Prior to this he had never explicitly expressed interest beyond an inappropriate comment or two that she could casually swat away. Of course he had tried and failed to get her into his apartment many times before, for just "one more drink." He had pursued her steadily over the years, until she was too weak emotionally and/or physically to resist him. He had finally found her at her most vulnerable. And he struck.
***
Lyla was always careful not to use the R– word when describing this experience to the few people she had told—so wary of “crying wolf” or failing to take responsibility for her complicity, her mistakes, her poor judgement. Everything is on a spectrum; it’s not as simple as consensual and non-consensual sexual activity. She believed it could be her fault and his fault at the same time. She regretted all of the choices that led her through that doorway, to that room with the flickering blue light of the television. She regretted her self-isolating and self-destructive tendencies. But now, more than anything, she empathized with that version of herself. She had been in so much pain, even if it was the wrong form of care or contact—it had, for a fleeting moment, felt better than nothing at all.
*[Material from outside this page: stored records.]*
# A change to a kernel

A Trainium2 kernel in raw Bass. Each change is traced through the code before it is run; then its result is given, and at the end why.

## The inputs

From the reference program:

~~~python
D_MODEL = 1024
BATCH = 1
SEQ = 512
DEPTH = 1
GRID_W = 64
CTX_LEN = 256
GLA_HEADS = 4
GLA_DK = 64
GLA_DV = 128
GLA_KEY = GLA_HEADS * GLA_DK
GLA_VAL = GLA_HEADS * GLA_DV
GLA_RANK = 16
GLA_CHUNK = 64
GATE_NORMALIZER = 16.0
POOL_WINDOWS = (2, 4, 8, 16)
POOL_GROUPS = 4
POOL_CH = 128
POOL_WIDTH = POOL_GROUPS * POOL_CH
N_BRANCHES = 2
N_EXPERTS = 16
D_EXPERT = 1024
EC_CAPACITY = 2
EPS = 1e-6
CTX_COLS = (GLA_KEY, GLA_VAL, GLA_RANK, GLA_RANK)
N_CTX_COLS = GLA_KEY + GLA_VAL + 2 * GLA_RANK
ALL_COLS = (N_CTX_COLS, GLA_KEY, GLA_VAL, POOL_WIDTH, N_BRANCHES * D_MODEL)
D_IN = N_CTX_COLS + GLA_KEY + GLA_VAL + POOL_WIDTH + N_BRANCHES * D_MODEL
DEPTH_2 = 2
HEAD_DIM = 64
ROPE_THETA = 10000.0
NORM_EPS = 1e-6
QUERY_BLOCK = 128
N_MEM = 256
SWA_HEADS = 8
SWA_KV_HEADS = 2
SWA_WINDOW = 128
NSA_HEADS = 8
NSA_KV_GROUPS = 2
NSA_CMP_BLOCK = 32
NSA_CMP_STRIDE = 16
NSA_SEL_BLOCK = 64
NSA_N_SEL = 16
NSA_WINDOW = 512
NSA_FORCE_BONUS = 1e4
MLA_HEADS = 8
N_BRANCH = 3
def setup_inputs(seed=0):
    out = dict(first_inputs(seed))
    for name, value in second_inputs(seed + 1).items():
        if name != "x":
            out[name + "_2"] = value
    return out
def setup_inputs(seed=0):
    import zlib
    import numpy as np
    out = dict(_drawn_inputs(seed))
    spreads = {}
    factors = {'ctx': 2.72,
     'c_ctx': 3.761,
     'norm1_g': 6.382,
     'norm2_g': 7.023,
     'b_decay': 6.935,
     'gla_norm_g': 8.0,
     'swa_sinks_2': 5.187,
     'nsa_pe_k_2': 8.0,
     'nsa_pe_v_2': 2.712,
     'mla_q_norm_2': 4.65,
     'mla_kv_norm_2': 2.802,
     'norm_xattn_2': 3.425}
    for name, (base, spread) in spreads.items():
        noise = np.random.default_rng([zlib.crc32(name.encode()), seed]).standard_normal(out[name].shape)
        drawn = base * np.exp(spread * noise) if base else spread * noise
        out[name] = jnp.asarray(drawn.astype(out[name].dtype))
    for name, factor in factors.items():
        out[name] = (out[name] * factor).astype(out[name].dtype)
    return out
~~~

She also found this experience frustratingly banal and ubiquitous. Most women understand this scenario, or have lived it themselves. The media’s representation of sexual assault is so often Capital R, R——. It’s the parking garage at night, it’s the person following you home through the alley, it’s the terrifying criminal on the hunt. More often it’s the boss, the neighbor, the boyfriend, the best friend. In comparison, her experience felt too boring, too average, to even be considered a source of trauma. Trauma is a spectrum too. It can be a psyche-splitting nervous system overload, or more like a nasty rainbow bruise that eventually settles into nothing more than a small, knotty lump under the skin. Whatever the scale, it does leave behind its fingerprints—on the body, in the air—matter displaced by the sheer force of fear and grief.
Less than a year after opening, the pediatrician's office closed. For now the building sits empty, soon to be a juice bar, pilates studio, or real estate agency. The residue will likely fade. Let’s be honest, all ground has been soaked with blood at some point in time—but for now, that dusty corner building is no place for children.